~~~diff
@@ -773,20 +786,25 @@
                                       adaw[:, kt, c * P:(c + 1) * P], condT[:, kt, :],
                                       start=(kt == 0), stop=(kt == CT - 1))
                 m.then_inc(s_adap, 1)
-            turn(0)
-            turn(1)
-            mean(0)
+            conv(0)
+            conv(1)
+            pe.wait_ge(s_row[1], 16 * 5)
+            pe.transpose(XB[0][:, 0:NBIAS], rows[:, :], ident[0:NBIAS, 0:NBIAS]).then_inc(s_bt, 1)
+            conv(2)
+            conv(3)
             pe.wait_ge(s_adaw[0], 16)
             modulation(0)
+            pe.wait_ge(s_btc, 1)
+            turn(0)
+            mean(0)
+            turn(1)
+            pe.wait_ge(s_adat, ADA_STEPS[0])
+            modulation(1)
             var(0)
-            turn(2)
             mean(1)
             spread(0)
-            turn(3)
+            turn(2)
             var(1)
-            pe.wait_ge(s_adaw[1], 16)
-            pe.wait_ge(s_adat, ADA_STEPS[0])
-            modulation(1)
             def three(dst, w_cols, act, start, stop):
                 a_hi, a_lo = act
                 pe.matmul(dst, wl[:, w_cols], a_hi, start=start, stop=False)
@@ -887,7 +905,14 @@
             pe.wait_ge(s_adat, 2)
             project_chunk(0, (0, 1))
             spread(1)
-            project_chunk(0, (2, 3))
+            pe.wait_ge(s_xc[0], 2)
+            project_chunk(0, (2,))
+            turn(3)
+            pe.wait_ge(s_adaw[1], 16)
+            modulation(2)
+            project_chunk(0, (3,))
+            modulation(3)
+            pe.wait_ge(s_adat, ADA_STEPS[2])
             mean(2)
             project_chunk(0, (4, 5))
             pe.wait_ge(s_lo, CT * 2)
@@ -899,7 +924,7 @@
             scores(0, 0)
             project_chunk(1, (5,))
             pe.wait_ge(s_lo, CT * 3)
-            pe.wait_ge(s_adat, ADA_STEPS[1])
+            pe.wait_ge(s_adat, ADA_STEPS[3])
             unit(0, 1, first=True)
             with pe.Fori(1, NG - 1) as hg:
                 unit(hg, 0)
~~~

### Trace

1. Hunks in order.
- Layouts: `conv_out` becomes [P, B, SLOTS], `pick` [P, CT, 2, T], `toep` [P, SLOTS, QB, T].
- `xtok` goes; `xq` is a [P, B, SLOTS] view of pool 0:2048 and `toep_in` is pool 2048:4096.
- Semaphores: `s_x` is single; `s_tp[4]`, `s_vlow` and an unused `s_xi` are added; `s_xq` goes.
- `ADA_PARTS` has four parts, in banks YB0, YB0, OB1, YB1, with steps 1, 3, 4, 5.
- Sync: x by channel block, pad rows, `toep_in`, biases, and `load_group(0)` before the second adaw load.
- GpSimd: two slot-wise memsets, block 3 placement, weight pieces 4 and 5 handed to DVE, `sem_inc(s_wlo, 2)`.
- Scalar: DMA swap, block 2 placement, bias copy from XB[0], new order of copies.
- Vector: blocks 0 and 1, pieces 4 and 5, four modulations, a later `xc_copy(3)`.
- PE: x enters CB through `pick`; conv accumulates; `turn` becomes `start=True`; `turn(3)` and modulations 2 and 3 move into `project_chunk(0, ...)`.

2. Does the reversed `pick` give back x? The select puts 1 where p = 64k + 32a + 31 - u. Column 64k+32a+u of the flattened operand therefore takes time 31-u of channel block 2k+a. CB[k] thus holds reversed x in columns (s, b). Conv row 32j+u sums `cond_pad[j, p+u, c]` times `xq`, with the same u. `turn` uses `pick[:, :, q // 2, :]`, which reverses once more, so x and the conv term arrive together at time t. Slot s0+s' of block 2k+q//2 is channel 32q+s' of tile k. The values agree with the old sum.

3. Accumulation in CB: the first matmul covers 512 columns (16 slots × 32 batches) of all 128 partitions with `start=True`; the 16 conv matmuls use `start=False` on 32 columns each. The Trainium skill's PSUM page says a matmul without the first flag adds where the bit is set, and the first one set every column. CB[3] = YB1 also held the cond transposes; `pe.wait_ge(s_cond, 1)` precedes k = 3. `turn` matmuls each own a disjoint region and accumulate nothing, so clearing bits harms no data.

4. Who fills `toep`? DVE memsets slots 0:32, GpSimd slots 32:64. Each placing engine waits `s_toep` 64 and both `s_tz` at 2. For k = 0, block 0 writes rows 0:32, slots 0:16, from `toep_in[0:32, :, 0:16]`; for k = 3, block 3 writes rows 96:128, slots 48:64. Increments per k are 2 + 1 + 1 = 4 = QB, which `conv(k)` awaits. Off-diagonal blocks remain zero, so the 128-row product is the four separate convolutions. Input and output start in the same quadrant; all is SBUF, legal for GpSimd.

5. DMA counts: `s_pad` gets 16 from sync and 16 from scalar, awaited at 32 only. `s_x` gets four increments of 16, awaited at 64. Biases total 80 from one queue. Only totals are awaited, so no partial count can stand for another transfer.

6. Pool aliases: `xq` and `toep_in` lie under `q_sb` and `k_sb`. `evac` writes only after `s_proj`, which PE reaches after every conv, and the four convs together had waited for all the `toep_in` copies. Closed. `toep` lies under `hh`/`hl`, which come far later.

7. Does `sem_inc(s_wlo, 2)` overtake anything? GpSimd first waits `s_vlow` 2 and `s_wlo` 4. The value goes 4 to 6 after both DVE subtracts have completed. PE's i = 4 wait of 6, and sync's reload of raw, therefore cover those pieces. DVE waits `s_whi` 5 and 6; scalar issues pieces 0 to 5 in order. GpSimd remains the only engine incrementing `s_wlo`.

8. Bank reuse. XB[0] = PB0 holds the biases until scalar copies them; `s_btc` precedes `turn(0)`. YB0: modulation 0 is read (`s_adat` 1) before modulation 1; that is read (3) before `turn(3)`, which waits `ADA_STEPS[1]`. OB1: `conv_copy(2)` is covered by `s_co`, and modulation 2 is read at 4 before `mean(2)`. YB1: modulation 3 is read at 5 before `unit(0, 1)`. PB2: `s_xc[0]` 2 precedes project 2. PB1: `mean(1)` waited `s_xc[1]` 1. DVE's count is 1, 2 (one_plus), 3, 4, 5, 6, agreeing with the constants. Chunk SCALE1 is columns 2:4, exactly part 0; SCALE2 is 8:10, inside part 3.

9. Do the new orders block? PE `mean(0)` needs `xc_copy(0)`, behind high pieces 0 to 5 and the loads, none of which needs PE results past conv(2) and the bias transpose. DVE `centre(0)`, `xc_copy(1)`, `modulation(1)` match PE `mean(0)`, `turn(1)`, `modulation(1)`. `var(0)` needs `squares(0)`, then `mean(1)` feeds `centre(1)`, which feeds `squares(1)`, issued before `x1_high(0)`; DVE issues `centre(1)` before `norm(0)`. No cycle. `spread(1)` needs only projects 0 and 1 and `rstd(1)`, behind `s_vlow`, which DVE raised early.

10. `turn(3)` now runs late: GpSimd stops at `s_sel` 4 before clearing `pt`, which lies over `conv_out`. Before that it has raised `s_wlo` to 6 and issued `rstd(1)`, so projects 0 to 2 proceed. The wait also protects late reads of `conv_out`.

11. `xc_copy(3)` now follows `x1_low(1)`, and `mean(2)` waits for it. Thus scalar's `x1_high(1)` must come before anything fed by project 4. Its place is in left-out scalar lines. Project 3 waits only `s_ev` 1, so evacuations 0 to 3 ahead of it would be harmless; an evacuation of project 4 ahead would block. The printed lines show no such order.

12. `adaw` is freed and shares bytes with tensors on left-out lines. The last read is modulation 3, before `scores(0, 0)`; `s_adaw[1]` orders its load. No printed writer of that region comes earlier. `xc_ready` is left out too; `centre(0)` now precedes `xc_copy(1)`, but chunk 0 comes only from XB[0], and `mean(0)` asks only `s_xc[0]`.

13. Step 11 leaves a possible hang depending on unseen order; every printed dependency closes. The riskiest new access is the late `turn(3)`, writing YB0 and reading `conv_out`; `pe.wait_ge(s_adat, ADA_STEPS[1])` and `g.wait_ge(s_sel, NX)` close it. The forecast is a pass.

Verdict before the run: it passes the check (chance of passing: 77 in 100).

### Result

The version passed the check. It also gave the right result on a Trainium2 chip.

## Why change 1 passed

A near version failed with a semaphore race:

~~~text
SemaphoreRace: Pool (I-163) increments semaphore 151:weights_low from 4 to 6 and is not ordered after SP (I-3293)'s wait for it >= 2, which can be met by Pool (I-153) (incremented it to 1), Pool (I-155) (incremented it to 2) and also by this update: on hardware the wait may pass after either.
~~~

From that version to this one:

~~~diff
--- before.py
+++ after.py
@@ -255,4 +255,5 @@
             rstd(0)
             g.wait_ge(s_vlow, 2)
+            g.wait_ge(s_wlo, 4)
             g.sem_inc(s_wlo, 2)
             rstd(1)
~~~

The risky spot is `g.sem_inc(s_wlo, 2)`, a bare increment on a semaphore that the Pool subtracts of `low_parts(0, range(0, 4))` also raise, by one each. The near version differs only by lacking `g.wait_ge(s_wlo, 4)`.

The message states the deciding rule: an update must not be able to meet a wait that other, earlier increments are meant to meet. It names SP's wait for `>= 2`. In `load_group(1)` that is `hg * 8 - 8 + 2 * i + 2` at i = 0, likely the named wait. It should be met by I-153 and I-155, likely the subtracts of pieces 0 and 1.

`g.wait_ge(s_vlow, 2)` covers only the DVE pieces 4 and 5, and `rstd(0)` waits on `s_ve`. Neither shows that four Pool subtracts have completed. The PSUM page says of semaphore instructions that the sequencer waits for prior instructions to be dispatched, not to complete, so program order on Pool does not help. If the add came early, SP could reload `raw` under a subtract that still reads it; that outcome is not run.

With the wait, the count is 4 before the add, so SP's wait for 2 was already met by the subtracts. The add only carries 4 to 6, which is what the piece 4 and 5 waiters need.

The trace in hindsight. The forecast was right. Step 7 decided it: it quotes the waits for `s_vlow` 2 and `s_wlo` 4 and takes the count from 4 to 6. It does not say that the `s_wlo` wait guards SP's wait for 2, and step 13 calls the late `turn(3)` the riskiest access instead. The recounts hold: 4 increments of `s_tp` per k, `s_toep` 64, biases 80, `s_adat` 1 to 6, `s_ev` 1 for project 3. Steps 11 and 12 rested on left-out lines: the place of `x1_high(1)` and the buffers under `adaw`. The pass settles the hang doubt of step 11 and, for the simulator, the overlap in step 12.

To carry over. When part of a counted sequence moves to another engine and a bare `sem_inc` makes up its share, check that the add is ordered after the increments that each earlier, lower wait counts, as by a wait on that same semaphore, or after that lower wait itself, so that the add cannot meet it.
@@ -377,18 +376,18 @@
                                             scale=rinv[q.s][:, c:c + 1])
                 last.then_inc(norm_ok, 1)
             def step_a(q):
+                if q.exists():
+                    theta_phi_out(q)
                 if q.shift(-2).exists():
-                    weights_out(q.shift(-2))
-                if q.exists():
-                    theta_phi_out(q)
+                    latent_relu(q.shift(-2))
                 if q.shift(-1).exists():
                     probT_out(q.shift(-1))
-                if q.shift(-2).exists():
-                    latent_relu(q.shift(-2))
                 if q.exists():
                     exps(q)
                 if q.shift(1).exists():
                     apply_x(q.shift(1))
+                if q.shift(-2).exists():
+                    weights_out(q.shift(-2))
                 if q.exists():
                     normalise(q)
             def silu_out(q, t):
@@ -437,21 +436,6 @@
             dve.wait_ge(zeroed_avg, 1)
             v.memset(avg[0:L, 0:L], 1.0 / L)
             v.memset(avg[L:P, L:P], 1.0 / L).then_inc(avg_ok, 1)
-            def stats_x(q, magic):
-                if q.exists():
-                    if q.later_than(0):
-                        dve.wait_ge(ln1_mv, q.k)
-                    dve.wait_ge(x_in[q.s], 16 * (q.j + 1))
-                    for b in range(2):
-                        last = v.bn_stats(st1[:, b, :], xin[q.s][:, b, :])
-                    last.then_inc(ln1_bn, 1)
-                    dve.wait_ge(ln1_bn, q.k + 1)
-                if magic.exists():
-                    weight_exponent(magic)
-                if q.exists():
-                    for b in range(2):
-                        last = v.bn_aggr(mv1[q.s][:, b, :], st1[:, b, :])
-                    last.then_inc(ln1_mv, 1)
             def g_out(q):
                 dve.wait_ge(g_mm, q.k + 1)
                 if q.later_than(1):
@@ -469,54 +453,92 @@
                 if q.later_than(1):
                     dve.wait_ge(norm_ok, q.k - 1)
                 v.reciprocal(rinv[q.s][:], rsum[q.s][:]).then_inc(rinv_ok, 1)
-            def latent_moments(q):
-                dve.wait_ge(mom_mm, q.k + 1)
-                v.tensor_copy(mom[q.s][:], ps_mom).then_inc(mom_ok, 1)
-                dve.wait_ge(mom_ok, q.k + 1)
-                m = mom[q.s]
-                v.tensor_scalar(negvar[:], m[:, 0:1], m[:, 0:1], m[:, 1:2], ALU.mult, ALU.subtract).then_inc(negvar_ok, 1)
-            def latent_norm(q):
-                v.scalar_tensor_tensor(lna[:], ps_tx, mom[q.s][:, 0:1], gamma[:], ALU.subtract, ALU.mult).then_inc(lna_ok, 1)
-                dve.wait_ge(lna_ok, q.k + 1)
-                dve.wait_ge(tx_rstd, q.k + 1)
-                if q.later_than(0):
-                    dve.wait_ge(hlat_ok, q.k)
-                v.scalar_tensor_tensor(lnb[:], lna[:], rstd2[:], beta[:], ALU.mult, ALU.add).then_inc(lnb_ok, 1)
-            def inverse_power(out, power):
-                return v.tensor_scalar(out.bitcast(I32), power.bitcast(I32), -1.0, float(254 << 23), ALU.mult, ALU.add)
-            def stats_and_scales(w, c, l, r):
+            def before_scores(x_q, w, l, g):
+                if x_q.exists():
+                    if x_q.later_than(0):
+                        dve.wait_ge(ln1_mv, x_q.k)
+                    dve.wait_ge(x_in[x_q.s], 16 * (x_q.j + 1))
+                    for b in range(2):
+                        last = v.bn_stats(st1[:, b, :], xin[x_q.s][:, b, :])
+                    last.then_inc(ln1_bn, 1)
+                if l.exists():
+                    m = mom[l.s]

───

WHAT YOU SHOULD DO: Above are the records; from them, give again exactly the lines from the one containing "steps 1, 3, 4, 5." to the one containing "- Sync: x by", both lines included, and nothing more.

EXPECTED ANSWER:
- `ADA_PARTS` has four parts, in banks YB0, YB0, OB1, YB1, with steps 1, 3, 4, 5.
- Sync: x by channel block, pad rows, `toep_in`, biases, and `load_group(0)` before the second adaw load.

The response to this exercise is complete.